When we were sitting on the patio The Dok said your facial expression DICTATES you mood. And I do believe there was a very serious emphasis on the DICTATES.

Daruko mentioned a Hunter S. Thompson quote saying something to the effect of :You can get away with anything if you're good at what you do. It was better stated but at the moment I can't recall how.

The point of view sort of makes everything going  on  into an artform...and why the hell not, ya know?

And i figure this way, the only way they can stop me from having fun now, is by putting a bullet in my brain.  :rogpipe:
Title: Re: The Great Work
Post by: P3nT4gR4m on May 29, 2010, 03:04:47 PM
Quote from: Tom Cruise- Last SamuraiFrom the moment they wake they devote themselves to the perfection of whatever they pursue.

I've always loved this notion. Wiping your arse can be art if you approach it in the right frame of mind.
Title: Re: The Great Work
Post by: Juvenal on May 29, 2010, 04:51:12 PM
Quote from: P3nT4gR4m on May 29, 2010, 03:04:47 PMWiping your arse can be art if you approach it in the right frame of mind.
:lulz:  This was sooo the right thing to read upon first waking up this morning.
Title: Re: The Great Work
Post by: Bu🤠ns on May 29, 2010, 05:41:05 PM
Quote from: P3nT4gR4m on May 29, 2010, 03:04:47 PM
Quote from: Tom Cruise- Last SamuraiFrom the moment they wake they devote themselves to the perfection of whatever they pursue.

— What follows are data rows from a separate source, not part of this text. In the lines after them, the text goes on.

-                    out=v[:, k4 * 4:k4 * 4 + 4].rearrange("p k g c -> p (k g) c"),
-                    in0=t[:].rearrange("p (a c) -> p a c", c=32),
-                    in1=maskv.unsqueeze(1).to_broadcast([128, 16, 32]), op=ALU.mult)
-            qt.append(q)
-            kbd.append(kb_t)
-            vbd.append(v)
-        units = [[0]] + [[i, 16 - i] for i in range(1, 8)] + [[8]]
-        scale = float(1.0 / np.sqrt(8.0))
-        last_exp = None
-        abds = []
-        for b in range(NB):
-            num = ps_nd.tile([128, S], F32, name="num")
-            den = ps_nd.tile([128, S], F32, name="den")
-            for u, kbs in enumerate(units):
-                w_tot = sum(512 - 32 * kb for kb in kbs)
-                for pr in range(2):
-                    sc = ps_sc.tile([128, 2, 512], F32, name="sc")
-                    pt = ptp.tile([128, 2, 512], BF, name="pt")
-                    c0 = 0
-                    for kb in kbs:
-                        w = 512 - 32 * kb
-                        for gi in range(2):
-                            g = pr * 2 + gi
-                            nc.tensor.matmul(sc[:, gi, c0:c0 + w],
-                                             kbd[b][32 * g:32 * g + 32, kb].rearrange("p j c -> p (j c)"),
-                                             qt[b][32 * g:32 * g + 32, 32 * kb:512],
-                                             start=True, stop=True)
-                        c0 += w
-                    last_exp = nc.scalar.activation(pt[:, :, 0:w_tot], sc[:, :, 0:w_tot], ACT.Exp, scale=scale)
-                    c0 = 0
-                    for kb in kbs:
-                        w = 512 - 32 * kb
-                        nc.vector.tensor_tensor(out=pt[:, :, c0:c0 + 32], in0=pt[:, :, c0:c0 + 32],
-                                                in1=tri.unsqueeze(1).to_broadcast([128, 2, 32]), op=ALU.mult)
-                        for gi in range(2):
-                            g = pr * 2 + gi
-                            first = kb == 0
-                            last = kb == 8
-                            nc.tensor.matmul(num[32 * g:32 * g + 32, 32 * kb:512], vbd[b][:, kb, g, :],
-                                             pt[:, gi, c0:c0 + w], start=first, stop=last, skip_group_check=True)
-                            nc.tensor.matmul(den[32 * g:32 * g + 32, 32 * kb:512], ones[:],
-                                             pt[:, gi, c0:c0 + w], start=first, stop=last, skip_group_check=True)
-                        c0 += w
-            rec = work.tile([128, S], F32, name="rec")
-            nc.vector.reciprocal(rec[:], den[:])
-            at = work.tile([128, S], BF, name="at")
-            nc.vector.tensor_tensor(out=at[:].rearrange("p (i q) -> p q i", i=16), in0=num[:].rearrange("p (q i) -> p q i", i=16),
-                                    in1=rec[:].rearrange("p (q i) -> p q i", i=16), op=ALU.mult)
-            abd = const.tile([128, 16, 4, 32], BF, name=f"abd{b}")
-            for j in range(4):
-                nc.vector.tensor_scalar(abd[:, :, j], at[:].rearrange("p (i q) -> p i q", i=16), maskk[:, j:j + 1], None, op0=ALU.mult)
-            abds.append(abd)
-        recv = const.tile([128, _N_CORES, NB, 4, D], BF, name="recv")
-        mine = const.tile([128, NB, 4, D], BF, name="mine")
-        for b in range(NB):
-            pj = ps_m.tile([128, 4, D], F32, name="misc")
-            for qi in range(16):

I've always loved this notion. Wiping your arse can be art if you approach it in the right frame of mind.

Perfect. :lulz:


Quote from: Juvenal on May 29, 2010, 04:51:12 PM
Quote from: P3nT4gR4m on May 29, 2010, 03:04:47 PMWiping your arse can be art if you approach it in the right frame of mind.
:lulz:  This was sooo the right thing to read upon first waking up this morning.